Lighthouse took the time to analyze and understand the company’s highly seasonal cash flow and structured a revolving line of credit secured by accounts receivable and inventory to support the seasonality.  By allowing the loan to be inventory heavy during seasonal revenue dips, Lighthouse provided this manufacturer with the necessary liquidity to build inventory ahead of its sales season.

Narrow Fabrics Manufacturer

$4,000,000

Revolving Line of Credit & Term Loan
North Carolina

About This Deal

CASH IS KING; TERM LOAN CREATES ADDITIONAL LIQUIDITY

Since 1986, this company has manufactured narrow fabrics for the apparel, bedding, ath-leisure, and other commercial and industrial markets.  With both domestic and foreign manufacturing capabilities, the company has earned a global reputation as a versatile and complete source for high-quality narrow fabrics. The company experienced losses and negative cash flow due to excessive debt service related to foreign acquisitions and lost sales in the automotive space.  New management was able to refocus the business on profitable segments and eliminate under-performing business units.
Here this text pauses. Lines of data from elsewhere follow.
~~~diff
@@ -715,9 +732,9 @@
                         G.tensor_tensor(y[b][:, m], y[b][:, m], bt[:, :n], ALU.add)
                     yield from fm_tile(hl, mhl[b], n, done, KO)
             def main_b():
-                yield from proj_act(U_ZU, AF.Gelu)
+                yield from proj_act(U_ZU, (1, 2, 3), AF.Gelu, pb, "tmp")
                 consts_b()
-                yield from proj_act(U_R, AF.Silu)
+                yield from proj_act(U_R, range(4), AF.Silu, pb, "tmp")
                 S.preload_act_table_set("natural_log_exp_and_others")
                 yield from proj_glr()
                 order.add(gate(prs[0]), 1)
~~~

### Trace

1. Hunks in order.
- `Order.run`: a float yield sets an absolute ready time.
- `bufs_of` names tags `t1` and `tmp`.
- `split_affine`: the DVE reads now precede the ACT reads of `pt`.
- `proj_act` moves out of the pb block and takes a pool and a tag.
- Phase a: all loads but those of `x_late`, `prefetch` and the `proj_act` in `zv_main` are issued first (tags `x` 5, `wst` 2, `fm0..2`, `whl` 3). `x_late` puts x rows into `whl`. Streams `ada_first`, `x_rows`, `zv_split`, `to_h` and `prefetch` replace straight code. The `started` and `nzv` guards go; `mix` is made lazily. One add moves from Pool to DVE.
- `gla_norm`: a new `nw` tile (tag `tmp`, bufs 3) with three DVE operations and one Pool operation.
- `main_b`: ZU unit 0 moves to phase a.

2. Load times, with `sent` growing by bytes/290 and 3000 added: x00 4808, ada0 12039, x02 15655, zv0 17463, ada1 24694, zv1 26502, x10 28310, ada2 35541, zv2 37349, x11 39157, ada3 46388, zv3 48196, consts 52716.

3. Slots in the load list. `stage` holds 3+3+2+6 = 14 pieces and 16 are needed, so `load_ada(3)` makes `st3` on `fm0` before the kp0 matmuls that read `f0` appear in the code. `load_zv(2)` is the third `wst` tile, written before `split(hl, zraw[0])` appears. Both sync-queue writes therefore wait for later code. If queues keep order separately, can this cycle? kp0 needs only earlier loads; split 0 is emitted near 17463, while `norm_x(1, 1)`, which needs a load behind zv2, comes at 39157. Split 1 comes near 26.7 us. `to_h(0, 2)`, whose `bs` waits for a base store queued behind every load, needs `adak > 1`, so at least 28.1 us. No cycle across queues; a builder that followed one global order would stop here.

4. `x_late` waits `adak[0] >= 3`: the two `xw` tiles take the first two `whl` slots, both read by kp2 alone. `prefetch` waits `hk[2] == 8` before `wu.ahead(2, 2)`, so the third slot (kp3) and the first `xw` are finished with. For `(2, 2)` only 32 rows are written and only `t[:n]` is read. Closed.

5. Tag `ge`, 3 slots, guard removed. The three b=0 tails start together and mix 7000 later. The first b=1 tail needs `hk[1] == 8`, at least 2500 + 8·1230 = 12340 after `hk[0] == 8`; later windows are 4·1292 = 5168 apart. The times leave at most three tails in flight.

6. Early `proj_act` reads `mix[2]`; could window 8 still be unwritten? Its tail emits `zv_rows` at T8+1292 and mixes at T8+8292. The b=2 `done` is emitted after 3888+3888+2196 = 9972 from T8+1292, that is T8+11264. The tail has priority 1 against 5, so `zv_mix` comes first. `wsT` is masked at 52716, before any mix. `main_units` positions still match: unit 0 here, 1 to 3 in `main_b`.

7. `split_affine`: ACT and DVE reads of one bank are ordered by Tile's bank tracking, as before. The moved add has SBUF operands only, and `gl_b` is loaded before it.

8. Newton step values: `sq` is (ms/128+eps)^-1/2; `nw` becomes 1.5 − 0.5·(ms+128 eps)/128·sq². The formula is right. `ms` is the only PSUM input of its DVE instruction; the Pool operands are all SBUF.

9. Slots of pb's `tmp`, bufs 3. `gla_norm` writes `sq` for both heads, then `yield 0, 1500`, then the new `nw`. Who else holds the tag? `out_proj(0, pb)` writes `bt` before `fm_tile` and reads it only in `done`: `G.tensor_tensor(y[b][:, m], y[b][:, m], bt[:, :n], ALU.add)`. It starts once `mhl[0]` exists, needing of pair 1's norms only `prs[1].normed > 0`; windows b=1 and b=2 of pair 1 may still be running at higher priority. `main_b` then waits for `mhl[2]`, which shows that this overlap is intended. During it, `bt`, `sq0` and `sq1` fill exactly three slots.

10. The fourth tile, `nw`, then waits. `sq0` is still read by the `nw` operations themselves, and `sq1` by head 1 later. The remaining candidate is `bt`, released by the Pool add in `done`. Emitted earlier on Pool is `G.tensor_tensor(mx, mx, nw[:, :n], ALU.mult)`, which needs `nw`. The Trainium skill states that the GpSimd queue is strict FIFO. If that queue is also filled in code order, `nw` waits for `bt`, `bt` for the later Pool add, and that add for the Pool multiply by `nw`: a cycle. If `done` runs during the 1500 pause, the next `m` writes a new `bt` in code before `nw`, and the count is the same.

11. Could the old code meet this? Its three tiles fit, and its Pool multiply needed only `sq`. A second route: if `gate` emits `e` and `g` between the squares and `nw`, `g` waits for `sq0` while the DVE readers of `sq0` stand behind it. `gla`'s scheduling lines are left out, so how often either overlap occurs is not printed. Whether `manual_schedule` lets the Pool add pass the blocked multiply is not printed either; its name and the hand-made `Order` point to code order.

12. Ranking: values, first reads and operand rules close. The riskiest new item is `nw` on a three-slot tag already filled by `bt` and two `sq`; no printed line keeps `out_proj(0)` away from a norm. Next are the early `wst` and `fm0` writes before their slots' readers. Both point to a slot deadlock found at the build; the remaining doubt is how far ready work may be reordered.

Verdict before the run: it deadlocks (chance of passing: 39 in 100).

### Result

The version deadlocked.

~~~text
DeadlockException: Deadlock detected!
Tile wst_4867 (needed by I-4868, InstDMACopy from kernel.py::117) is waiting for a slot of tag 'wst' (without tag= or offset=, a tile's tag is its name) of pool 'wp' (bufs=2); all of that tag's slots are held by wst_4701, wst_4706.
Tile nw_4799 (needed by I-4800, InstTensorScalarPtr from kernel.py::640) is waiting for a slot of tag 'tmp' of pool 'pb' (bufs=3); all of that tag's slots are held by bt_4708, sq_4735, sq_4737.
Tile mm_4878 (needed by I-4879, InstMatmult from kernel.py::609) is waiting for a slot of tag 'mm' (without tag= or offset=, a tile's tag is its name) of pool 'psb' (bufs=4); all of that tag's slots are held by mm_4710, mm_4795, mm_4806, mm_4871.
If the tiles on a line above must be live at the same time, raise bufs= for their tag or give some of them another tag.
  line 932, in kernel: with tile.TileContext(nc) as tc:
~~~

Liquidity was very important to this manufacturer.  Lighthouse provided an aggressive structure that included a term loan secured by machinery and equipment along with the revolver secured by accounts receivable and inventory to maximize liquidity.  As a result, the company continues to replace lost sales and grow profitably.

Frozen Foods Manufacturer

$3,924,000

Revolving Line of Credit, Term Loan
North Carolina

About This Deal

TERM LOAN CREATES ADDITIONAL LIQUIDITY

This manufacturer has been producing premium quality value added food products since 1998.  Research and Development is key to this company’s success.  The company has dedicated staff and onsite kitchen facilities that allow it to focus on the development of both core and innovative products regarded as cutting edge in both taste and eating experience.  Due to the loss of a large seasonal client, the company experienced short term losses as it sought to replace the lost business.  New, less seasonal sales have been developed allowing the company to return to profitability.

Lighthouse provided an aggressive revolving line of credit secured by accounts receivable and inventory.  In addition, Lighthouse added a term loan secured by machinery and equipment to increase liquidity.   As a result, the prior bank was paid out completely, and the company had the liquidity required to support the new sales growth.

Distributor of Retail Displays

$2,500,000

Revolving Line of Credit
Georgia

About This Deal

REVOLVER CREATES LIQUIDITY

This distributor was formed in 1992 in Atlanta by a father and son duo that were pioneers in the retail display fixtures industry. The company was started to meet the needs of retailers and contractors all over the world and has a unique business model that allows them to work directly with distributors to offer the most extensive variety of standard and custom display fixtures worldwide. Due to the proliferation of ecommerce, sales have been declining over the past several years. The company has taken steps to right-size their cost structure and is developing products outside of the retail sector.

Lighthouse partnered with a real estate lender to refinance the entire bank debt and provide the company with ample liquidity to support working capital and new product development.